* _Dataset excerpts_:
■ ■ ■
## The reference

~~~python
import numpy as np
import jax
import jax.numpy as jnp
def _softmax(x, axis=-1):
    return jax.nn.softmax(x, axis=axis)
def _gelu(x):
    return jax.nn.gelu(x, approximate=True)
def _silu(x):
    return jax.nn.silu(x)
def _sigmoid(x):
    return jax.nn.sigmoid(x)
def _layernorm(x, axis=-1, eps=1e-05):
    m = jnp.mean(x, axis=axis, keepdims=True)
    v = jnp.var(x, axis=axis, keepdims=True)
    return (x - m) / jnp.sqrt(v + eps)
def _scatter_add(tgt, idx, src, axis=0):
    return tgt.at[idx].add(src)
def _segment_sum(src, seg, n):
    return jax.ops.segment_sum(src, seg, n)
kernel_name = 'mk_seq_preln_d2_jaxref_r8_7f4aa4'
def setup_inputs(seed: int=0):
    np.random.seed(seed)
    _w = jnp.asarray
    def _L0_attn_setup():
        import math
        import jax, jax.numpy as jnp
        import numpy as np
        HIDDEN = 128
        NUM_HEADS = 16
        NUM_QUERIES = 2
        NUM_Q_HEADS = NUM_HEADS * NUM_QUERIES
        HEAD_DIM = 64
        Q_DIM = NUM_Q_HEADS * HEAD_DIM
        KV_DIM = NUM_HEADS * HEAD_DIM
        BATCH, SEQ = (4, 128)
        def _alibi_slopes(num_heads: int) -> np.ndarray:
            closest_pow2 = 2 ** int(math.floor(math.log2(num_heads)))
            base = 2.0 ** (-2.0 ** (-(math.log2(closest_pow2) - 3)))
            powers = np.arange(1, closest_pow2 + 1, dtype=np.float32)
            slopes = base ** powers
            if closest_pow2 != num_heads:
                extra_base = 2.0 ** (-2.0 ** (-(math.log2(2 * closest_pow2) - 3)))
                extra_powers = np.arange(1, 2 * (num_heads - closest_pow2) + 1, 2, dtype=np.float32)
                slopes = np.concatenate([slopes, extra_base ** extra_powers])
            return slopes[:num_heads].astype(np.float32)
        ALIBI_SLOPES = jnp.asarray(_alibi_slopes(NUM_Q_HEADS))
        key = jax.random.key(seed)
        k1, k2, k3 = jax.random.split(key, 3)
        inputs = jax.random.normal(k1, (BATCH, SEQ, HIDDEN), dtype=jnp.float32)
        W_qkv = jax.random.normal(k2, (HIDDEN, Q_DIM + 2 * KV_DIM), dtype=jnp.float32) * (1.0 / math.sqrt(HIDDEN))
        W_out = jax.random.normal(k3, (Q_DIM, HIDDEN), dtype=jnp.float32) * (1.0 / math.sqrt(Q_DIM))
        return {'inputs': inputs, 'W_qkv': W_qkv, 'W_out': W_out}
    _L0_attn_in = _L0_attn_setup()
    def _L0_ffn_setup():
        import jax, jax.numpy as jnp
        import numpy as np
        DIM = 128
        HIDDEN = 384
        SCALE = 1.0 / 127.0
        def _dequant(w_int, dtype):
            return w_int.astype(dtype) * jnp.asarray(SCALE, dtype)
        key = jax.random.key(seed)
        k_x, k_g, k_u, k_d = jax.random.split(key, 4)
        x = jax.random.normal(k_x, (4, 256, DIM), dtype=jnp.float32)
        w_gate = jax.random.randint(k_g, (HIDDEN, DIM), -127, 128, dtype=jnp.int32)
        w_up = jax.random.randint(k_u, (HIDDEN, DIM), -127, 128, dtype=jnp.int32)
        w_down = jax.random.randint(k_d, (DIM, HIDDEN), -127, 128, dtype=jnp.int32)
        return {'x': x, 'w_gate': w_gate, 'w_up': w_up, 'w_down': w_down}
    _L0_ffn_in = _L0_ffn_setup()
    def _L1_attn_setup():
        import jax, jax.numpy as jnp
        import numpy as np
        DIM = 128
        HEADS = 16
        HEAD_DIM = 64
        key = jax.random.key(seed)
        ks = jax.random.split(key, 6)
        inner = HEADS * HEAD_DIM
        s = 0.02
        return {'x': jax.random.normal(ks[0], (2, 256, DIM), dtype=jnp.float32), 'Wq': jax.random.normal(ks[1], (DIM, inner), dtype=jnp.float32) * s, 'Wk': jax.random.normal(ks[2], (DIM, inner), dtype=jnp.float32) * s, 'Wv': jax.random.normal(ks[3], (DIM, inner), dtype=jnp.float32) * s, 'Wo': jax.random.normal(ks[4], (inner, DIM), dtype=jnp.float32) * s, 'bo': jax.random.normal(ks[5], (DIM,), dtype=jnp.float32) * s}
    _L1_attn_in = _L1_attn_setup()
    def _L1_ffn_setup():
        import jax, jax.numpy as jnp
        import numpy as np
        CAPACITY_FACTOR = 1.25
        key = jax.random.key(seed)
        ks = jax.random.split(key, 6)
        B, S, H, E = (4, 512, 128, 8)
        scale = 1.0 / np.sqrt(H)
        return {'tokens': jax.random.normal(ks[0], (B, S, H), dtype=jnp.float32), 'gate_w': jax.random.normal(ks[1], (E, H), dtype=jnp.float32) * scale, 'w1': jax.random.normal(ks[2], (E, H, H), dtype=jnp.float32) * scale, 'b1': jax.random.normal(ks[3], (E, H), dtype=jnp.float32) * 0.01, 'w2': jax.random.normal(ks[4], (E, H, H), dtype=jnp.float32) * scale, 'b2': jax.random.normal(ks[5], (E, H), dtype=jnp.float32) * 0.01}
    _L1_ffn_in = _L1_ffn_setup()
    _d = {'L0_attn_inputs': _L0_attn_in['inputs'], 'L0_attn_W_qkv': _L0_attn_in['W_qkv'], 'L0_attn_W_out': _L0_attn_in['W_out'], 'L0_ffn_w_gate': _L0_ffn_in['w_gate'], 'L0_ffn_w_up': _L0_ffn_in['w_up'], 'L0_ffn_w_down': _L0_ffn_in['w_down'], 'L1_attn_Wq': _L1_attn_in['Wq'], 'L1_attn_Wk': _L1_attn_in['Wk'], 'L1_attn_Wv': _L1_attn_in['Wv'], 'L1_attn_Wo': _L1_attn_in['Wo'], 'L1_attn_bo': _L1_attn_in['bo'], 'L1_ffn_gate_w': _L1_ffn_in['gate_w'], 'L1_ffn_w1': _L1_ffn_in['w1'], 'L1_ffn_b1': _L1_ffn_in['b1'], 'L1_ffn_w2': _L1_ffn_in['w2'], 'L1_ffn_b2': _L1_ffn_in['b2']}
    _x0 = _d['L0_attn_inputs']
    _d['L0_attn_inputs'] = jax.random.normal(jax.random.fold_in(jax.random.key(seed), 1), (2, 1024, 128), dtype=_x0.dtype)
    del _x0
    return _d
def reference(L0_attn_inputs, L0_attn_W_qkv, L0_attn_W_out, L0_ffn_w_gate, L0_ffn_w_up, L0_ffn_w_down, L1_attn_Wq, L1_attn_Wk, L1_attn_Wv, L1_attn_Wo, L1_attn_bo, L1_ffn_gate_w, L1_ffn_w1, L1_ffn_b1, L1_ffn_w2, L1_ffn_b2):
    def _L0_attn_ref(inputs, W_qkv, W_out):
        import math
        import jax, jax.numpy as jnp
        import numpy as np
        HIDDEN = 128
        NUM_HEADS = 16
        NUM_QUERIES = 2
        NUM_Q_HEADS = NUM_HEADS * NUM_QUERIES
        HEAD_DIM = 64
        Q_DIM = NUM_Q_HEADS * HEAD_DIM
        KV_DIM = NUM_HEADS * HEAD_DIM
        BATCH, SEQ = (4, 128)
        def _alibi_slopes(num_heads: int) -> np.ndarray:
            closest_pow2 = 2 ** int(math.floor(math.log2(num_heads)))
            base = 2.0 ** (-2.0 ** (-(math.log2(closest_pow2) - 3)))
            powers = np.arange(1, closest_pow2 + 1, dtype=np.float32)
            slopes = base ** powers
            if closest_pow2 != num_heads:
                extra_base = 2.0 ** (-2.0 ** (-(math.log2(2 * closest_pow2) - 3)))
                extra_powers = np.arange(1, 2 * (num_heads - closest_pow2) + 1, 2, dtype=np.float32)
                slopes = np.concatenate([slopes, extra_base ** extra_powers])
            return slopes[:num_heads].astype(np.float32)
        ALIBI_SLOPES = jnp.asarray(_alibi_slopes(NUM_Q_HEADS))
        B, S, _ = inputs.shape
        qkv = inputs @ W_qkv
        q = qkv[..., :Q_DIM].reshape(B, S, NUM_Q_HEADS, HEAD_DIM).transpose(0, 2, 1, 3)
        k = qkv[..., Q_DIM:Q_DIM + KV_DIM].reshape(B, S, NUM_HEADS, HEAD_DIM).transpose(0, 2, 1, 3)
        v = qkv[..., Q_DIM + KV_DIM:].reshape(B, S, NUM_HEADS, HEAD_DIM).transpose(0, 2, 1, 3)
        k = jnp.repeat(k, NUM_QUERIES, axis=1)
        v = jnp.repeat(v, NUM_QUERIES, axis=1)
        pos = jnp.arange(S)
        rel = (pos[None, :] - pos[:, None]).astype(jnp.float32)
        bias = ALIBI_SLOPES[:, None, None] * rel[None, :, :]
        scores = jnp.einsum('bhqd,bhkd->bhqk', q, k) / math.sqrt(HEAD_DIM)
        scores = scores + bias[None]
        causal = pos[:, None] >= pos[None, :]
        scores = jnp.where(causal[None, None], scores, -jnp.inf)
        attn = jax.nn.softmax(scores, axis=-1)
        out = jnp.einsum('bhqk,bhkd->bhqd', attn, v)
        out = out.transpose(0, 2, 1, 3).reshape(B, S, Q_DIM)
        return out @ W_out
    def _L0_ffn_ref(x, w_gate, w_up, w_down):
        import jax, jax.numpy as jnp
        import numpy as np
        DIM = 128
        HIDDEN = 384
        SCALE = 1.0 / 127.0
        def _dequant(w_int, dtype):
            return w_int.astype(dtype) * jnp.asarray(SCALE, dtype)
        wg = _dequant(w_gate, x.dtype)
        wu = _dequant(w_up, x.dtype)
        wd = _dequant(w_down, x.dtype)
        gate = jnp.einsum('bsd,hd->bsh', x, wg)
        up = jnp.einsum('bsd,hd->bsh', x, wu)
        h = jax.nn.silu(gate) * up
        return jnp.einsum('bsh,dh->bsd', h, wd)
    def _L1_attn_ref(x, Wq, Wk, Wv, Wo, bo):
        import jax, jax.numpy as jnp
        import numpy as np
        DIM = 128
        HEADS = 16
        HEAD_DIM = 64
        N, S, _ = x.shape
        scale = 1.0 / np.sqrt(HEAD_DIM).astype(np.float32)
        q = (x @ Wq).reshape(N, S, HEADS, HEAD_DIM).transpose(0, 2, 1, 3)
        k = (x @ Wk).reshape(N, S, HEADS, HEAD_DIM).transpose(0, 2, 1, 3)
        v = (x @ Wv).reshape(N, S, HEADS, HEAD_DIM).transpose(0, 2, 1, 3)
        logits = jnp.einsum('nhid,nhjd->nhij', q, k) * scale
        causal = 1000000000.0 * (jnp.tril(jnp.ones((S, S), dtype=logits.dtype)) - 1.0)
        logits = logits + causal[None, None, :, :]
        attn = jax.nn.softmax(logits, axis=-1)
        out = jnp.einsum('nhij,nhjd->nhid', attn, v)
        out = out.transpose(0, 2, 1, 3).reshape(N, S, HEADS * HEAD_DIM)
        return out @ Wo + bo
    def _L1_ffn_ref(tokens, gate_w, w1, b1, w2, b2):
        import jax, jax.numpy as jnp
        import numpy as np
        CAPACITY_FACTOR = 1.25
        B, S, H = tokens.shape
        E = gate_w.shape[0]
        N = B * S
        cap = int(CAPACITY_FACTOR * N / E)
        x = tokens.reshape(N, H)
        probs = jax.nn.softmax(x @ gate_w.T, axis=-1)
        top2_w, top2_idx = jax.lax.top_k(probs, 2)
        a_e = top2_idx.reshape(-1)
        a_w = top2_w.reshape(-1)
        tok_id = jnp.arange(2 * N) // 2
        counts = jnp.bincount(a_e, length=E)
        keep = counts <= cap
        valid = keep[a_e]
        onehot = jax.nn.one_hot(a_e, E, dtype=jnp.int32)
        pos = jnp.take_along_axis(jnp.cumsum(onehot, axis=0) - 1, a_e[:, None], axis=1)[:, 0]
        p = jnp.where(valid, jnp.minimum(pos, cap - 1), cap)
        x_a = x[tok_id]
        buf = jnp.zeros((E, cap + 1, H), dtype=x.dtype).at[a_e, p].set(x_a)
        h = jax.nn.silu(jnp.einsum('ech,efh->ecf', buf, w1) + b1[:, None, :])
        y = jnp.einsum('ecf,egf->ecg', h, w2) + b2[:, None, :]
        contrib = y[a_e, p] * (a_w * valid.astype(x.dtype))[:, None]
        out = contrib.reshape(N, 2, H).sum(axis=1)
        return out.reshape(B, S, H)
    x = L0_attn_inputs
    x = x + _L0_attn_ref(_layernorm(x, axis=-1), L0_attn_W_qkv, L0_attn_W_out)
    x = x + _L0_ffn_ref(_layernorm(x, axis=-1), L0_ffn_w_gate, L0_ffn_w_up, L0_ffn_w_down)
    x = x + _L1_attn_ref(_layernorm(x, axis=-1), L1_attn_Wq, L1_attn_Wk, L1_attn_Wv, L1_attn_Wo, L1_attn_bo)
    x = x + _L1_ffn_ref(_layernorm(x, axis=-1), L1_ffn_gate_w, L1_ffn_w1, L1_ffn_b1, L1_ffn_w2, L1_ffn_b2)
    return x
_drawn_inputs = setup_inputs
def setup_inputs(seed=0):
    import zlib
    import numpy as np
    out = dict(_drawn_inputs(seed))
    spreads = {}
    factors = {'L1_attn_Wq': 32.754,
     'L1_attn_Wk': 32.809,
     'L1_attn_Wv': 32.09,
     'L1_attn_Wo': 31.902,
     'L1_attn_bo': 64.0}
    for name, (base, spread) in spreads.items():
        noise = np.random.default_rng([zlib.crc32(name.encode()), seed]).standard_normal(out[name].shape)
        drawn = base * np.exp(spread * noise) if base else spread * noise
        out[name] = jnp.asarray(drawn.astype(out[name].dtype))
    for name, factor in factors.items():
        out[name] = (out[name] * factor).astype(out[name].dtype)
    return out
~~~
■ ■ ■
* _WORK REQUIRED_: What is needed is a verbatim copy of every line in the records above from the one containing "gate = jnp.einsum('bsd,hd->bsh', x, wg)" down to the one containing "onehot = jax.nn.one_hot(a_e, E, dtype=jnp.int32)", both included, and nothing more.

* _RESPONSE_:
        gate = jnp.einsum('bsd,hd->bsh', x, wg)
        up = jnp.einsum('bsd,hd->bsh', x, wu)
        h = jax.nn.silu(gate) * up
        return jnp.einsum('bsh,dh->bsd', h, wd)
    def _L1_attn_ref(x, Wq, Wk, Wv, Wo, bo):
        import jax, jax.numpy as jnp
        import numpy as np
        DIM = 128
        HEADS = 16
        HEAD_DIM = 64
        N, S, _ = x.shape
        scale = 1.0 / np.sqrt(HEAD_DIM).astype(np.float32)
        q = (x @ Wq).reshape(N, S, HEADS, HEAD_DIM).transpose(0, 2, 1, 3)
        k = (x @ Wk).reshape(N, S, HEADS, HEAD_DIM).transpose(0, 2, 1, 3)
        v = (x @ Wv).reshape(N, S, HEADS, HEAD_DIM).transpose(0, 2, 1, 3)
        logits = jnp.einsum('nhid,nhjd->nhij', q, k) * scale
        causal = 1000000000.0 * (jnp.tril(jnp.ones((S, S), dtype=logits.dtype)) - 1.0)
        logits = logits + causal[None, None, :, :]
        attn = jax.nn.softmax(logits, axis=-1)
        out = jnp.einsum('nhij,nhjd->nhid', attn, v)
        out = out.transpose(0, 2, 1, 3).reshape(N, S, HEADS * HEAD_DIM)
        return out @ Wo + bo
    def _L1_ffn_ref(tokens, gate_w, w1, b1, w2, b2):
        import jax, jax.numpy as jnp
        import numpy as np
        CAPACITY_FACTOR = 1.25
        B, S, H = tokens.shape
        E = gate_w.shape[0]
        N = B * S
        cap = int(CAPACITY_FACTOR * N / E)
        x = tokens.reshape(N, H)
        probs = jax.nn.softmax(x @ gate_w.T, axis=-1)
        top2_w, top2_idx = jax.lax.top_k(probs, 2)
        a_e = top2_idx.reshape(-1)
        a_w = top2_w.reshape(-1)
        tok_id = jnp.arange(2 * N) // 2
        counts = jnp.bincount(a_e, length=E)
        keep = counts <= cap
        valid = keep[a_e]
        onehot = jax.nn.one_hot(a_e, E, dtype=jnp.int32)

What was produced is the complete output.